Data is policy: presentation as aesthetics and public infrastructure

Presented byRebecca E. Skinner, San Francisco AQ/ Manylabs

Summary: This presentation discusses the way in which NAAQS criteria pollutant data is presented to non-technical end users. Beyond aesthetic issues, the author suggests that such environmental data is essential urban infrastructure. Data presentation is policy.

Readings of NAAQS pollutants in an air district, AirNow, or AQ data company presentation are available through a web browser, on your phone or your computer, or occasionally on the monitoring device itself. The information is shown as a number, with the canonical AQI colors from green, yellow, and orange, through red and purple. 
 There are many possibilities beyond this default display convention. Graphic depiction of the data may be more easily intuitively grasped, for instance, with a so-called "fuel gauge". AQI level depiction using colored lights, for instance LED and LIFX bulbs, is seen in projects found on Facebook's Purple Air User groups, and in Louisville's Smart City project.

Beyond the issues of graphic depiction, public data presentation can be considerably increased. One option would be to have AQ accompany the time and temperature on the LED tickertape readout on public buildings, schools and banks.
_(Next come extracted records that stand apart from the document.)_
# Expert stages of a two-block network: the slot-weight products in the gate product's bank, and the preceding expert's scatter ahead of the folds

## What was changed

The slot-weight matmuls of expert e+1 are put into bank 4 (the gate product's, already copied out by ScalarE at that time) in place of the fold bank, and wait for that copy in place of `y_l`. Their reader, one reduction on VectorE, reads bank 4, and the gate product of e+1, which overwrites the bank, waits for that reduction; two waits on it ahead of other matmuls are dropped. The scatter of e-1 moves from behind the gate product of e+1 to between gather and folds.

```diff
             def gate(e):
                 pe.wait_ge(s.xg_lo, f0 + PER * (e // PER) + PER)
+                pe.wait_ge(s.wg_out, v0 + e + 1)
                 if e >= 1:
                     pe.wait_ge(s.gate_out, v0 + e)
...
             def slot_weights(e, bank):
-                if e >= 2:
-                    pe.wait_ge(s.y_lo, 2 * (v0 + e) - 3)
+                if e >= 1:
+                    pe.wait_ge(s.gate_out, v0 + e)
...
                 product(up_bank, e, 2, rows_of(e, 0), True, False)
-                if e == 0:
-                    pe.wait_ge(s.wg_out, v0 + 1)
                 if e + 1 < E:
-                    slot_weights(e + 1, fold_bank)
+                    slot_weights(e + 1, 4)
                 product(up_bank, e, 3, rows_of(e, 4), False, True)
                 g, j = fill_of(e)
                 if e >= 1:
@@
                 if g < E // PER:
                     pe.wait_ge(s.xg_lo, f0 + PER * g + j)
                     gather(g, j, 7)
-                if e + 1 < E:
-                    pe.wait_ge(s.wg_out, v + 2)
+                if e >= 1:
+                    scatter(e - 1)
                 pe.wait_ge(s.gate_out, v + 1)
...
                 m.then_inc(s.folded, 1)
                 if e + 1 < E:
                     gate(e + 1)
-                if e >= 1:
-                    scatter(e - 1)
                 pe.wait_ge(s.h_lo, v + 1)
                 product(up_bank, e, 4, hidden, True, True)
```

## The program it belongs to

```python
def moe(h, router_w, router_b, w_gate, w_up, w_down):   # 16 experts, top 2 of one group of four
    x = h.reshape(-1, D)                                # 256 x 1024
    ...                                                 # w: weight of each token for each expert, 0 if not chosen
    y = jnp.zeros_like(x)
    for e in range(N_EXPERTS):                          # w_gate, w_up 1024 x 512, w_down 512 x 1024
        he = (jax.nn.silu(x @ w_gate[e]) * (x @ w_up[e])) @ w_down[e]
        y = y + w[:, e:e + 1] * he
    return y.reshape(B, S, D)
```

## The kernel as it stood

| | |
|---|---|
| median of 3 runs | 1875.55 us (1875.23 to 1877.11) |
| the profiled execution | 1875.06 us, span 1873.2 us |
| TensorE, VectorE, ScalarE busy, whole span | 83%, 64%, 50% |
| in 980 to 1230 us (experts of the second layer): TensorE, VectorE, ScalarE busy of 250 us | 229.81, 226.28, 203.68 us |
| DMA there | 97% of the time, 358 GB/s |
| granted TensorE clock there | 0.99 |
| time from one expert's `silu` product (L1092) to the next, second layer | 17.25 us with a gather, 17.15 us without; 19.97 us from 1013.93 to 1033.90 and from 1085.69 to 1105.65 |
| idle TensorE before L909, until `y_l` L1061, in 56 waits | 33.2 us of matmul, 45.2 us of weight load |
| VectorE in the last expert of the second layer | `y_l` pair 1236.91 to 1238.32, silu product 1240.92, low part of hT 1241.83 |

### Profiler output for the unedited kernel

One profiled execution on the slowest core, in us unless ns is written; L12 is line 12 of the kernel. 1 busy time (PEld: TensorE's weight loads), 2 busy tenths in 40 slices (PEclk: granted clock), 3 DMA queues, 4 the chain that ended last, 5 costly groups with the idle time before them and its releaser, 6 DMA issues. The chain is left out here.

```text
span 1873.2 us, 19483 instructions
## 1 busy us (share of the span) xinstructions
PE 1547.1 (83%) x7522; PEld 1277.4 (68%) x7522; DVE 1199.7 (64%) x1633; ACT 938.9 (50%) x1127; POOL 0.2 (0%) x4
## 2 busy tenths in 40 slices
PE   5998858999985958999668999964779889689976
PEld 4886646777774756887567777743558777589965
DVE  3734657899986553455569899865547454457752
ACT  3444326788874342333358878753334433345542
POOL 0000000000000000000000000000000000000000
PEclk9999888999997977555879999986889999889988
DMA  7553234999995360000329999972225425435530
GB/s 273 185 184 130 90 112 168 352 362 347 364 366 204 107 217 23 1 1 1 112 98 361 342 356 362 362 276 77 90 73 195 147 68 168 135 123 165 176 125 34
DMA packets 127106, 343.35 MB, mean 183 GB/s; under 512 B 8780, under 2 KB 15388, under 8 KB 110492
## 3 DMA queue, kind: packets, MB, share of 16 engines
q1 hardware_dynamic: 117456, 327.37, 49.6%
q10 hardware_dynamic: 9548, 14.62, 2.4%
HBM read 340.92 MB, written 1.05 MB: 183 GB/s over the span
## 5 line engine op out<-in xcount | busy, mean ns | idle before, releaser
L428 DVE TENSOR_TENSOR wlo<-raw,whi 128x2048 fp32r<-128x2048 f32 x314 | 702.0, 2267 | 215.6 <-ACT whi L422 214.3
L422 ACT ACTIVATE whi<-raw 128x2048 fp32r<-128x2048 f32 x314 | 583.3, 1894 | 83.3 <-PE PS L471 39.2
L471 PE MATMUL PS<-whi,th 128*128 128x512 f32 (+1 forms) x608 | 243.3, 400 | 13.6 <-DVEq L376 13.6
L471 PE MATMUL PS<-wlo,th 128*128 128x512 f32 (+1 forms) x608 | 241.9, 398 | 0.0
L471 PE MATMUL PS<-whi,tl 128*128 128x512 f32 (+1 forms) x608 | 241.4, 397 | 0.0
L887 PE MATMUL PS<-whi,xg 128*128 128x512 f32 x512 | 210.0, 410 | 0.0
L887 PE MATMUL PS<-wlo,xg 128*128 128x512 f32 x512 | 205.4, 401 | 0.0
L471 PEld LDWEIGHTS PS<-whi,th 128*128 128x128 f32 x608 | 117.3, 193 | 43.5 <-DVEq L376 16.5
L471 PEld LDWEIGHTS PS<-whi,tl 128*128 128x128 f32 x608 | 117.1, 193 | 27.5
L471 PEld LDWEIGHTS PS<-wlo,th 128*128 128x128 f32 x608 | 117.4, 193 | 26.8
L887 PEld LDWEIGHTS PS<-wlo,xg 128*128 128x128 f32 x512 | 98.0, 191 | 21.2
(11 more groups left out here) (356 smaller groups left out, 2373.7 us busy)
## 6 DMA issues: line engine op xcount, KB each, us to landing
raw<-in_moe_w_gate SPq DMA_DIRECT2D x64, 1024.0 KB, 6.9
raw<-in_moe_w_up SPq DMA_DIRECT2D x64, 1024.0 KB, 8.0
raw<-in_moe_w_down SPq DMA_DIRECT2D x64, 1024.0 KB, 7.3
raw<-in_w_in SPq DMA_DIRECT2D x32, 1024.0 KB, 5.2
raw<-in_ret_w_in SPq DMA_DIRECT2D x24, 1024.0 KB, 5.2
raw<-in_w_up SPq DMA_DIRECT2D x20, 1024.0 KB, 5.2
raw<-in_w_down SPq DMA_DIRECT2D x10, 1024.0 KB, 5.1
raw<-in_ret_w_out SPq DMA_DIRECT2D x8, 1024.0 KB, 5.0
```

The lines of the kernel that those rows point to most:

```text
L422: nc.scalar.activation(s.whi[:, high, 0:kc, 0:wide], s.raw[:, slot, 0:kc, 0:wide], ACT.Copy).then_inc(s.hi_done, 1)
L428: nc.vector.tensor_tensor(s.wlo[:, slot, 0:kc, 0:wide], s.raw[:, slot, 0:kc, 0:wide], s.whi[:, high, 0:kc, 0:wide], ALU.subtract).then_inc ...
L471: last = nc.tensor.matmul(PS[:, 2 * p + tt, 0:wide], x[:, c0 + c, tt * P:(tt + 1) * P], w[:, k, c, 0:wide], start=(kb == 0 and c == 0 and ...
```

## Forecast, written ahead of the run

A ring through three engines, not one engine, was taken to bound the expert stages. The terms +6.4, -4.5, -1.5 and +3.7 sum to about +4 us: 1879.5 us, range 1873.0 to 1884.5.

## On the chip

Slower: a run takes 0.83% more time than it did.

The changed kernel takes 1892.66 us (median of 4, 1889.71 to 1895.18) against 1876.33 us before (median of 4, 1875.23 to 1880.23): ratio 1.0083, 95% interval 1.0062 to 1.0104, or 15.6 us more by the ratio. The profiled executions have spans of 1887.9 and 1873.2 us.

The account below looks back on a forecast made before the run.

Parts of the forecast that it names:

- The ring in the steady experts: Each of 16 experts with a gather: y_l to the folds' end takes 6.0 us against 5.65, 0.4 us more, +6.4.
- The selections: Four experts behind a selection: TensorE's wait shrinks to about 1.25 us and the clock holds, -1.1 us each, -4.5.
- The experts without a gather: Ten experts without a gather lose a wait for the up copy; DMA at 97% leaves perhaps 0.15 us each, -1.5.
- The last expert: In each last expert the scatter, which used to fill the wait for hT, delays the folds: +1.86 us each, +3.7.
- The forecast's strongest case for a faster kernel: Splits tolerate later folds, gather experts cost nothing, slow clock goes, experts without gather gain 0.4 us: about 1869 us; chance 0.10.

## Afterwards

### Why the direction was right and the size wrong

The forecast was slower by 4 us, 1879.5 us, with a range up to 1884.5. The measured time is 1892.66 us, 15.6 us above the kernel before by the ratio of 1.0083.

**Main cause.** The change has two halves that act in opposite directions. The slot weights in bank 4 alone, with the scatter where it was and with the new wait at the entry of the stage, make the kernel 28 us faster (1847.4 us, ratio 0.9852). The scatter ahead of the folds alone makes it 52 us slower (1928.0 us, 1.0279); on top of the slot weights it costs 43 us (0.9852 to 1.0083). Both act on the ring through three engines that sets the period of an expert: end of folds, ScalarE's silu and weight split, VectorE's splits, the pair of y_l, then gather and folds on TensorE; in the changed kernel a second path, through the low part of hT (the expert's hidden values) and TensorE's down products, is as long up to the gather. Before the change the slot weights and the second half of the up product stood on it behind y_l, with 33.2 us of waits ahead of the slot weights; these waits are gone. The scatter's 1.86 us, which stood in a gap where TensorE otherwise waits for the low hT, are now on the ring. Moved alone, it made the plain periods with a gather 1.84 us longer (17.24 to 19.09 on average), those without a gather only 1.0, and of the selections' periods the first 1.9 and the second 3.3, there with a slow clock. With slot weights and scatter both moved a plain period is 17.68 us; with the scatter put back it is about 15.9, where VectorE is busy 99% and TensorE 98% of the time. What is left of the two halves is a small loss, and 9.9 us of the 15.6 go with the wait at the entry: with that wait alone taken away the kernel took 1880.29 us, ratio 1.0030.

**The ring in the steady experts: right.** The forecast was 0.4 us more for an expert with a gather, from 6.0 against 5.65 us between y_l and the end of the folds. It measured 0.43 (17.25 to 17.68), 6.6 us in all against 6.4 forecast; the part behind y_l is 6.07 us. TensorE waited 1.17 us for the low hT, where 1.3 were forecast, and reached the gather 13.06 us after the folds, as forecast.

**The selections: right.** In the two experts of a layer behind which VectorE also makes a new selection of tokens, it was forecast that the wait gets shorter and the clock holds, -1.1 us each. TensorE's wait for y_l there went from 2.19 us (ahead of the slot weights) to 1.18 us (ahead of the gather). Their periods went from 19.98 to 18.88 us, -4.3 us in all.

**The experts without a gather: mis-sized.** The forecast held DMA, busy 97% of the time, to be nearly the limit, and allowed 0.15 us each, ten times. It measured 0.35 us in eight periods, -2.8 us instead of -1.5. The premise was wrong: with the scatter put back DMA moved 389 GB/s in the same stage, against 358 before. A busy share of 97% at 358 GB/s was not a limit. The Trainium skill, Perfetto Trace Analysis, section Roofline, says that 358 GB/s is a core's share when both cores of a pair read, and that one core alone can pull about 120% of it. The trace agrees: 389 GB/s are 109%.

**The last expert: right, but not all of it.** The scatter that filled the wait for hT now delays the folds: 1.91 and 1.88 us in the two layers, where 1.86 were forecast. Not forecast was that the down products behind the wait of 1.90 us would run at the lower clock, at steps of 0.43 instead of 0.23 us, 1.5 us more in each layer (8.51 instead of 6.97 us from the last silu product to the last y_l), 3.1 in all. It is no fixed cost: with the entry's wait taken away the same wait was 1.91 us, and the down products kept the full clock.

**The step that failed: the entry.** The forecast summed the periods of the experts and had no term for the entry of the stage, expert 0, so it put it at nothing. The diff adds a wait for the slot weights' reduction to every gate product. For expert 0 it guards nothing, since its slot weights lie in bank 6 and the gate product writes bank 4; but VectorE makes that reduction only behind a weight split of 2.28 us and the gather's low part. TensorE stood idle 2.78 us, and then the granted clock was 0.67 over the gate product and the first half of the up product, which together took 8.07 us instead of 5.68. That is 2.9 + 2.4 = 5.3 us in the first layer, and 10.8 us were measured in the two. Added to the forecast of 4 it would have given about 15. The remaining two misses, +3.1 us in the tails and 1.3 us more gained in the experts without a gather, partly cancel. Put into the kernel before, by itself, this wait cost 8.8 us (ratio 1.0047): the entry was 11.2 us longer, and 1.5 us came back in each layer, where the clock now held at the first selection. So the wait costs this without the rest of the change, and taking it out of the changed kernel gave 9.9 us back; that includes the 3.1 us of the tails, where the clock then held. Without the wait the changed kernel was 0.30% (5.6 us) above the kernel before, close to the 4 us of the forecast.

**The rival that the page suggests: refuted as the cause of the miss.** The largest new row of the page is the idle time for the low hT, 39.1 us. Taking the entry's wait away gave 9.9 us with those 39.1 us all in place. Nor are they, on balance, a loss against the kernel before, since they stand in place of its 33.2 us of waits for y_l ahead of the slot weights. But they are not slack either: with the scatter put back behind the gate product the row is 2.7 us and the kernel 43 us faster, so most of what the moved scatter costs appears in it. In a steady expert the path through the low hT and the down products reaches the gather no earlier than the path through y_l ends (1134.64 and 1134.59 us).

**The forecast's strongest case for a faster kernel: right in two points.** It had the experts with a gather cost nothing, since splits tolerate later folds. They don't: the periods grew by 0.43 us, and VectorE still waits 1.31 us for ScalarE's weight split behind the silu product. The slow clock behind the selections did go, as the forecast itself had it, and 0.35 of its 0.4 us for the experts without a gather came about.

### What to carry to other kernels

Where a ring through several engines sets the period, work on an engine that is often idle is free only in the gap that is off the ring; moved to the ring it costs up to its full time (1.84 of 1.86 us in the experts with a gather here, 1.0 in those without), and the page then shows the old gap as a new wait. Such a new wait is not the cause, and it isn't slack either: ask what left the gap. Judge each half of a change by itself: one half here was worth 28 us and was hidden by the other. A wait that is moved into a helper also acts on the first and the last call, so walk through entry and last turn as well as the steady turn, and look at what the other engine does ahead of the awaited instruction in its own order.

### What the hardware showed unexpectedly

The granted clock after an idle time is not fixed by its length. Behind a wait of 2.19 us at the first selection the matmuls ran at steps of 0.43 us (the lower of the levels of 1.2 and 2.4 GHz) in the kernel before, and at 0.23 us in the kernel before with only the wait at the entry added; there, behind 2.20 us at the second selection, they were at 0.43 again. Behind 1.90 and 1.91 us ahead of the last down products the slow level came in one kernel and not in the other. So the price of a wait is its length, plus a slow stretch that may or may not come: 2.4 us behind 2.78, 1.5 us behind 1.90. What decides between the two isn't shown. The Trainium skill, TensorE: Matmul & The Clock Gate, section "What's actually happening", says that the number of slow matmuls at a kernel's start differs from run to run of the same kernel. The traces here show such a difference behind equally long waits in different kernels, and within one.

AQI data would be a worthy public service announcement in in numerous venues: displays on top of cabs and bus stations, on the live screens of office building lobbies, near escalators, and in elevators.

Yet environmental data display is more than an aesthetic question. When framed as public infrastructure, possibly combined with connectivity, electrical, or other municipal service, it is a harbinger of future social needs and technical prospects. The increasing exigency of environmental data in an era of climate emergency makes the communication of AQ data more important and more intriguing than it may initially appear.